Dacian Bracelets - Iron Age II (La Tene)

Iron Age II (La Tene)

Dacians replaced gold, the popular Transylvanian metal during the Iron Age I period, with silver during Iron Age II. The types of ornaments also changed, perhaps due to new social structures and hierarchy or due to changes of the preferences of the populous and sacerdotal aristocracy.

Dacians absorbed influences from the western Celts and eastern Scythians, but also proved their artistic originality. The bracelet style of the former is more individual, as they synthesized the older local elements originating from the Bronze Age into a new combination adapted to include the contemporary decorative forms and motifs.

Objects specific to warriors (armors, harnesses etc.) became preponderant from the 5th century BC onwards, in contrast to the decorative objects (bracelets, torques and pendants) that predominated in the Bronze Age, and in the transition period leading up to the Iron Age.
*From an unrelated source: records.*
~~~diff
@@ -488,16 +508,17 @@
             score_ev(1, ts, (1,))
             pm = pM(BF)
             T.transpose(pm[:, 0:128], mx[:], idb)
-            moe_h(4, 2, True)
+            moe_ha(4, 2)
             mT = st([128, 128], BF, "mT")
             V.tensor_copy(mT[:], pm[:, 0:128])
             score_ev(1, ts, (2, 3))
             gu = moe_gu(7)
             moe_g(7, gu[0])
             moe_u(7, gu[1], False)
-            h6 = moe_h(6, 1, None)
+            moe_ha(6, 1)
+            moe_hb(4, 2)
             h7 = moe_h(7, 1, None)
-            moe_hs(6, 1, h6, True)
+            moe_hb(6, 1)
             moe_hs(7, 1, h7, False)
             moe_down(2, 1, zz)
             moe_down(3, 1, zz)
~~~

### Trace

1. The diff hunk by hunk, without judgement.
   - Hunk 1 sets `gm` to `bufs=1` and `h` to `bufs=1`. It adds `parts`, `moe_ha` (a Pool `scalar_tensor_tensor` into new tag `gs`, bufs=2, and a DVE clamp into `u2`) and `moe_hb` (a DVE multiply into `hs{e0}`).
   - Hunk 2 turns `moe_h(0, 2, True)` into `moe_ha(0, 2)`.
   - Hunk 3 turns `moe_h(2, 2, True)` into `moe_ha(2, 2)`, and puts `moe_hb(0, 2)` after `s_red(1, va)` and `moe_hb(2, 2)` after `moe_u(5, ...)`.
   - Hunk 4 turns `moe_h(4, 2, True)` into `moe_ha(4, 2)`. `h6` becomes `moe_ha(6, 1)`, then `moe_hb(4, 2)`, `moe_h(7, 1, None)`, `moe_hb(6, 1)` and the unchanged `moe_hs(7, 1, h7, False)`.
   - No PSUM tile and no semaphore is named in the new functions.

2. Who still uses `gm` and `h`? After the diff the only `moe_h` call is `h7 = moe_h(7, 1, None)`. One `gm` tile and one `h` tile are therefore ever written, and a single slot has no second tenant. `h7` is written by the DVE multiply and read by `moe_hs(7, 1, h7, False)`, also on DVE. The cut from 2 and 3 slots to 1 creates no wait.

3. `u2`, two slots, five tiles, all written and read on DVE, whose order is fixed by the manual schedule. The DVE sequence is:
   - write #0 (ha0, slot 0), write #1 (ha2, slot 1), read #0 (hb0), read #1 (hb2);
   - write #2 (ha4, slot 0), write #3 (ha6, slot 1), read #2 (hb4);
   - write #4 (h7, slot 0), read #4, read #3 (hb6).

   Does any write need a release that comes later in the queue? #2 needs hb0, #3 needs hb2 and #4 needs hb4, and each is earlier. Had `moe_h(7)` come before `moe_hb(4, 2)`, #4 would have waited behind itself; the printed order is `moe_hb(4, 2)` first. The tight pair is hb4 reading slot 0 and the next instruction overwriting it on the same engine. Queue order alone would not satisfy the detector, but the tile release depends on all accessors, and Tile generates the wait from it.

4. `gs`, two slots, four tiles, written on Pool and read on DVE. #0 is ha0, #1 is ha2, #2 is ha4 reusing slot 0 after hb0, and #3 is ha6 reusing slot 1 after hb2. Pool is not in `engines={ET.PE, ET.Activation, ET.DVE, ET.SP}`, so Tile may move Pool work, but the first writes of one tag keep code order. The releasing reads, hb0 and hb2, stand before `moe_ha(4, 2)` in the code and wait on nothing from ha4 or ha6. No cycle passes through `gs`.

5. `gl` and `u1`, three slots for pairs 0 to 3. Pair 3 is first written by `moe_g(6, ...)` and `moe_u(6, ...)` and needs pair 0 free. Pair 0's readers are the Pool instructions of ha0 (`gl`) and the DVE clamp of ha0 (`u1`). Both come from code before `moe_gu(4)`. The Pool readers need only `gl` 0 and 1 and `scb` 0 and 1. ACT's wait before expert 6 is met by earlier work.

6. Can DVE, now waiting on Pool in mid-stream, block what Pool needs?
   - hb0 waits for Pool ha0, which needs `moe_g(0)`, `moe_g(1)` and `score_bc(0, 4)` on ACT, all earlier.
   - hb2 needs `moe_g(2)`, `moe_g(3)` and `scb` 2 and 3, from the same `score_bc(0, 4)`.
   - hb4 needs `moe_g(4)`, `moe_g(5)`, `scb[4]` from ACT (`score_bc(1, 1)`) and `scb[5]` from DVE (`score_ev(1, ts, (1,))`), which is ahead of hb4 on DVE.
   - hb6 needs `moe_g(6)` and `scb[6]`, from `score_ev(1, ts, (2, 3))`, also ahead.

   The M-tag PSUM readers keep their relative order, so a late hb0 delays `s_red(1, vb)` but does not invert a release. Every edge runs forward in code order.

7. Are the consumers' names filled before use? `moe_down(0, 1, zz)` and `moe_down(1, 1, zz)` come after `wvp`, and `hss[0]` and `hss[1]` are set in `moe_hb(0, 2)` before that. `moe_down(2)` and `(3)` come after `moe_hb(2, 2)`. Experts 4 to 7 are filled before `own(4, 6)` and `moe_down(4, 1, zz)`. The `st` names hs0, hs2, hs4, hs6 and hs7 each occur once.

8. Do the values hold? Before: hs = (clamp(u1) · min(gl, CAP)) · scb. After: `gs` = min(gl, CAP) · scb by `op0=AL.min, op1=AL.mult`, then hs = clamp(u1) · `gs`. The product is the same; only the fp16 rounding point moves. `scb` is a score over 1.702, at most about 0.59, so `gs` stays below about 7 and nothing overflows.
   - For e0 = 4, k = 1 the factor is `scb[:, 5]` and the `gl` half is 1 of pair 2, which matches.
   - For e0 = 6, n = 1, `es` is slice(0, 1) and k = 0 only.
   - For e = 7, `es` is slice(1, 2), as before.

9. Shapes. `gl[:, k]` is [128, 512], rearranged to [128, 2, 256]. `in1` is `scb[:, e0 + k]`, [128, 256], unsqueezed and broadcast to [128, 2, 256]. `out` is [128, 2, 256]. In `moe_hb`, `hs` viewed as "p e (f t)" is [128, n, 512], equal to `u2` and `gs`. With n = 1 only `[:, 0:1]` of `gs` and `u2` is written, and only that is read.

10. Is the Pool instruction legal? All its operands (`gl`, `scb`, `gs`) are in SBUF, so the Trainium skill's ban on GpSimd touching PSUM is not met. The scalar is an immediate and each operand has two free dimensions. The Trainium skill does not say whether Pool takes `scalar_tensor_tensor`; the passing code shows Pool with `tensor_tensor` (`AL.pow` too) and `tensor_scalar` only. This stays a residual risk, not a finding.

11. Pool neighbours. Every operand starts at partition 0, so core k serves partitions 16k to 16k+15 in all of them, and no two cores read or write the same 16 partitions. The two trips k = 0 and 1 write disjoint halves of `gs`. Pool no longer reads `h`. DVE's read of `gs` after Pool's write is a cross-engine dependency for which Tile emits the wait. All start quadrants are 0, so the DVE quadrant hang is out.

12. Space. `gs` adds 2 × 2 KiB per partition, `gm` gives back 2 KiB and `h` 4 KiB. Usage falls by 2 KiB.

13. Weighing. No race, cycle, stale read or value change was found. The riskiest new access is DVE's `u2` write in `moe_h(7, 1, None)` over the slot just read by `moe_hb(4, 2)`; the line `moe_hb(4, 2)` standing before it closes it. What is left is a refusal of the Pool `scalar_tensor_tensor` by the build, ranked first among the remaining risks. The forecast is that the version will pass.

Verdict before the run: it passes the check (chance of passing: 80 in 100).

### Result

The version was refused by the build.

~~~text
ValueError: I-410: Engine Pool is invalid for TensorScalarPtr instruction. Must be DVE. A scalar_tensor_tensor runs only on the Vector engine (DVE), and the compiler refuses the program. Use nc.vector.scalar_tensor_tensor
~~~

In the 2nd and 1st centuries BC gold and silver military objects are replaced so that the treasures of the late Dacian La Tene comprise ceremonial ensembles of silver ornaments and clothing accessories, bracelets along with some mastos or footed cup vases .

The geometrical and spiral motif ornamentation of earlier bracelets is more often replaced with zoomorphic and vegetal representations. The decorations of bracelets that have been found, across the whole territory inhabited by Dacians, consist of lines cut into fir-tree shapes, dots, circlets, palmettes, waves, and bead motifs.